Directions - Return every line of the data that contains the string "activation".
---------------
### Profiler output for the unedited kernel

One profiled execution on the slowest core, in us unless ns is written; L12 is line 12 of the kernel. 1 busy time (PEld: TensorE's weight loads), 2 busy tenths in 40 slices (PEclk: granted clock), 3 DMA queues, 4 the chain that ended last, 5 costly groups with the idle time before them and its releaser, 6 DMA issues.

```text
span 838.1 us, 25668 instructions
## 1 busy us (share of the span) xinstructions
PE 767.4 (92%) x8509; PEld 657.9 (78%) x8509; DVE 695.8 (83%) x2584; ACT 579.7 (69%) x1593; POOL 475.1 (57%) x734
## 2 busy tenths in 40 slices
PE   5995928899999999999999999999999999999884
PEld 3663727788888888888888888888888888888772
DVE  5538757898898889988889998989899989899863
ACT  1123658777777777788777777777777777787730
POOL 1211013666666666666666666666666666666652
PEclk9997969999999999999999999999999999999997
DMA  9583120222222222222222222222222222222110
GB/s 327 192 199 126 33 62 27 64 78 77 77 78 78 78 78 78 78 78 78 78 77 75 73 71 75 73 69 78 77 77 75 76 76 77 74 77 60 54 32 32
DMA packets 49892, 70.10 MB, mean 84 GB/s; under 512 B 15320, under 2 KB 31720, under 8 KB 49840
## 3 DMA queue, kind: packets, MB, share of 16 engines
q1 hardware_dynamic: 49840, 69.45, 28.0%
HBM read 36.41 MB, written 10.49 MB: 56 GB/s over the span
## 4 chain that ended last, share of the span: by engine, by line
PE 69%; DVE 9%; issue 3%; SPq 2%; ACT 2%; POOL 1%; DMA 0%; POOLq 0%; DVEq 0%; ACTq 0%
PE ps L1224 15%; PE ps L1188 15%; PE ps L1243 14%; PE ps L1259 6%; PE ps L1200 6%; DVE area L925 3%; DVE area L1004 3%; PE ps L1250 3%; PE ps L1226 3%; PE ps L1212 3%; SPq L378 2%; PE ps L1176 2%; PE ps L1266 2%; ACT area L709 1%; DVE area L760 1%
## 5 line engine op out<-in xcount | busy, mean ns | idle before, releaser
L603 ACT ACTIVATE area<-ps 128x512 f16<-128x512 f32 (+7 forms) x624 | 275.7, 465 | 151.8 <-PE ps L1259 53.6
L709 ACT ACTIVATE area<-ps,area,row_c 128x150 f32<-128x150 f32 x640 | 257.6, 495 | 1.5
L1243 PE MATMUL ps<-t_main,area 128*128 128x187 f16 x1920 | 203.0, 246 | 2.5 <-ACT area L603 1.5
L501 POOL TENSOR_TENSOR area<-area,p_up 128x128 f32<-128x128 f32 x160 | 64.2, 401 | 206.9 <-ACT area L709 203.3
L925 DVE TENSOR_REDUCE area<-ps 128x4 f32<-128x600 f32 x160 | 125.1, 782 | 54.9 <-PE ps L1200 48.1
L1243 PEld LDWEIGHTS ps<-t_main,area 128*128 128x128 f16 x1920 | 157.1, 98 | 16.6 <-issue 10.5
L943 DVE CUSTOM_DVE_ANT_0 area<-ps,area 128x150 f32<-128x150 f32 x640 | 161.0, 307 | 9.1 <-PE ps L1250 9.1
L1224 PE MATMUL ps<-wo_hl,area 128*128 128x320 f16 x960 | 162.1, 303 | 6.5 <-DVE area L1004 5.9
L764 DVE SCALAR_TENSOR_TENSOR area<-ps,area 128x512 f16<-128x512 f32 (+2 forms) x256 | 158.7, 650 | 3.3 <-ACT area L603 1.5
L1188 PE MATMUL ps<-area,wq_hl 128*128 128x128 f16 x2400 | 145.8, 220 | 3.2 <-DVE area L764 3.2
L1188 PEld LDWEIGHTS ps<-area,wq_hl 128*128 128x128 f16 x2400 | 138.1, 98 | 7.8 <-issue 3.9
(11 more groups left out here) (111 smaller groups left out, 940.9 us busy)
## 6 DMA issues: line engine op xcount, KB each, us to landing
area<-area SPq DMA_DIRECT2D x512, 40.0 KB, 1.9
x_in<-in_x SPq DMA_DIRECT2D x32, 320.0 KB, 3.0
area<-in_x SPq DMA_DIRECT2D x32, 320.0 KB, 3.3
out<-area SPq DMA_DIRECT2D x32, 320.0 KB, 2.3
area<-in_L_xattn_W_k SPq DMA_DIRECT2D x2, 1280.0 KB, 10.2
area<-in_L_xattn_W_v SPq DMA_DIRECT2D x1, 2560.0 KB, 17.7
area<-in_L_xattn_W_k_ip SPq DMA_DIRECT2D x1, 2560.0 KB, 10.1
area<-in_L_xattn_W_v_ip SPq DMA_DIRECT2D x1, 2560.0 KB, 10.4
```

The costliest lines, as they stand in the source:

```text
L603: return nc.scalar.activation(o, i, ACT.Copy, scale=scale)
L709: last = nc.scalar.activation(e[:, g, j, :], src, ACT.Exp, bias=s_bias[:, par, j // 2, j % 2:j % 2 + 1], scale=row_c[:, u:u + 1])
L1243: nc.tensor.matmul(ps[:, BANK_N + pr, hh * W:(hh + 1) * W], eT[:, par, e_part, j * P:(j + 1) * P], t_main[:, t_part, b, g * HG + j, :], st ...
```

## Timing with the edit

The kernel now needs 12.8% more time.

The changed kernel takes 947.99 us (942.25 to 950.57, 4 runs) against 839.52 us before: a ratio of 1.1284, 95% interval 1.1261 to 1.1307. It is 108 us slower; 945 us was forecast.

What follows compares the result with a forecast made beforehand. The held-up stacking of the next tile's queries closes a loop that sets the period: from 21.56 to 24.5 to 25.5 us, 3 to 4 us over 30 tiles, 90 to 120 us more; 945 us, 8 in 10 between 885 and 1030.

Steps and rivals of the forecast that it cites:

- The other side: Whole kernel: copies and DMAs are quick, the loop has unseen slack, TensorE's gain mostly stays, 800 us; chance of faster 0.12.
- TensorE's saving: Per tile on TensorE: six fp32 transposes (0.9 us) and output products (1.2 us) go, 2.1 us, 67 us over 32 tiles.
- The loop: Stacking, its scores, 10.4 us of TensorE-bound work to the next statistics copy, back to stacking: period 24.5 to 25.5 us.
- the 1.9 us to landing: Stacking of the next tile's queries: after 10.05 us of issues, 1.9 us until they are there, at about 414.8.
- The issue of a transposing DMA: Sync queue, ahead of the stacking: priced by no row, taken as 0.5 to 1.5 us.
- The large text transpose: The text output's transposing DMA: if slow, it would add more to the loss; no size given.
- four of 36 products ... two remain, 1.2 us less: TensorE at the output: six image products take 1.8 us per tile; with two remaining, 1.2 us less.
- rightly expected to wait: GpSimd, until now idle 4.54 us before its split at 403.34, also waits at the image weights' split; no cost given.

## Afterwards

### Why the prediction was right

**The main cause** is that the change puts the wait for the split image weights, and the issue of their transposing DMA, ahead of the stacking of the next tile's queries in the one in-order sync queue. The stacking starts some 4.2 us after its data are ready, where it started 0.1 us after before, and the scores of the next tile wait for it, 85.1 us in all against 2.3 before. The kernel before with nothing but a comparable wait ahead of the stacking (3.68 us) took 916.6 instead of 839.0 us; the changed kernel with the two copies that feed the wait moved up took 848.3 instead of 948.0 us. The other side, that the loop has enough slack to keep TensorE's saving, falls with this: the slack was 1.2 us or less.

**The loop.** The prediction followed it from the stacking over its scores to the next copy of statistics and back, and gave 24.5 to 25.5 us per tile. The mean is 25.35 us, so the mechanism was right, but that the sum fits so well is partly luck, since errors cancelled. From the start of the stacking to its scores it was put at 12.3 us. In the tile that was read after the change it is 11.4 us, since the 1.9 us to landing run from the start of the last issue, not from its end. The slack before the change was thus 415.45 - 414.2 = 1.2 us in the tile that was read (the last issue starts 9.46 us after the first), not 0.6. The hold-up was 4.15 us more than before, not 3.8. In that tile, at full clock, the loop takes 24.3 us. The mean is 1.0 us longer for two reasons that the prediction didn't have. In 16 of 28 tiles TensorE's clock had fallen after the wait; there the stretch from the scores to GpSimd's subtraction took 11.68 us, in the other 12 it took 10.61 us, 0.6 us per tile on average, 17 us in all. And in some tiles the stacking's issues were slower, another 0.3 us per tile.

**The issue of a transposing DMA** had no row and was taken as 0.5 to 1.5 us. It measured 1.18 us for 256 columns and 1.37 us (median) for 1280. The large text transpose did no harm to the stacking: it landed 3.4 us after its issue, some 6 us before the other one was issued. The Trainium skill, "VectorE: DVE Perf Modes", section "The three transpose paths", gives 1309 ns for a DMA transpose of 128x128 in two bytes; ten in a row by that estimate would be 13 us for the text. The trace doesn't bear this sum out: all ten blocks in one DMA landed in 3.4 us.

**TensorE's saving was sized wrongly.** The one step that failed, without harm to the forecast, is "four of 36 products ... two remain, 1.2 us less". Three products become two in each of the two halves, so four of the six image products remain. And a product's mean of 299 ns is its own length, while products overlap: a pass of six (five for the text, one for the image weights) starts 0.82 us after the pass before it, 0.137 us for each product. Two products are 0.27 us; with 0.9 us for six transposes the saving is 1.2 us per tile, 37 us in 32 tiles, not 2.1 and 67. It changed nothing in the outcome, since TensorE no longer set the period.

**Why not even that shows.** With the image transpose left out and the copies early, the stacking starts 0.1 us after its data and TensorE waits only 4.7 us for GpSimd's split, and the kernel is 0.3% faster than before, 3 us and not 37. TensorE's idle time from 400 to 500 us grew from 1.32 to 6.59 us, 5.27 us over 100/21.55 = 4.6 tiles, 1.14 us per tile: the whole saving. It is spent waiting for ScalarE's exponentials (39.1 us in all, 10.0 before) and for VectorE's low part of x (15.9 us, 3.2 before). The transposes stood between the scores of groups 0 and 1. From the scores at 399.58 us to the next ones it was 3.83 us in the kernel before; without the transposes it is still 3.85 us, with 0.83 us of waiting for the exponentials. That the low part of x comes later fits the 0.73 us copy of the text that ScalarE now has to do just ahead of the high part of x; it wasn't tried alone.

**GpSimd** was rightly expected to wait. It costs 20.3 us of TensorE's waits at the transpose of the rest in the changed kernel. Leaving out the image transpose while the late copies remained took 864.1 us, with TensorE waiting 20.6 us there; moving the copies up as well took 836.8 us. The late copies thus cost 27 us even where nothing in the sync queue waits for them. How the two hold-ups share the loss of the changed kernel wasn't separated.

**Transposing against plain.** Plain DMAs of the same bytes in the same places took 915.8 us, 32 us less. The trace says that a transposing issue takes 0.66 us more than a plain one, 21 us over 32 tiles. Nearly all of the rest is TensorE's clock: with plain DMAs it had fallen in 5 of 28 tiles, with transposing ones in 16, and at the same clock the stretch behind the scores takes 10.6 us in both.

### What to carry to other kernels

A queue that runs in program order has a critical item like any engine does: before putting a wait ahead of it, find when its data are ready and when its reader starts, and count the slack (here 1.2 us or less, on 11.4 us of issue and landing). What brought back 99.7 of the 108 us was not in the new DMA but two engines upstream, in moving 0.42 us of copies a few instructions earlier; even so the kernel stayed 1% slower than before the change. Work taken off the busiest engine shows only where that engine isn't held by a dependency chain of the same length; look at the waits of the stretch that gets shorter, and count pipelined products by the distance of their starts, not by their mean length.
---------------
Response to the exercise -
L603: return nc.scalar.activation(o, i, ACT.Copy, scale=scale)
L709: last = nc.scalar.activation(e[:, g, j, :], src, ACT.Exp, bias=s_bias[:, par, j // 2, j % 2:j % 2 + 1], scale=row_c[:, u:u + 1])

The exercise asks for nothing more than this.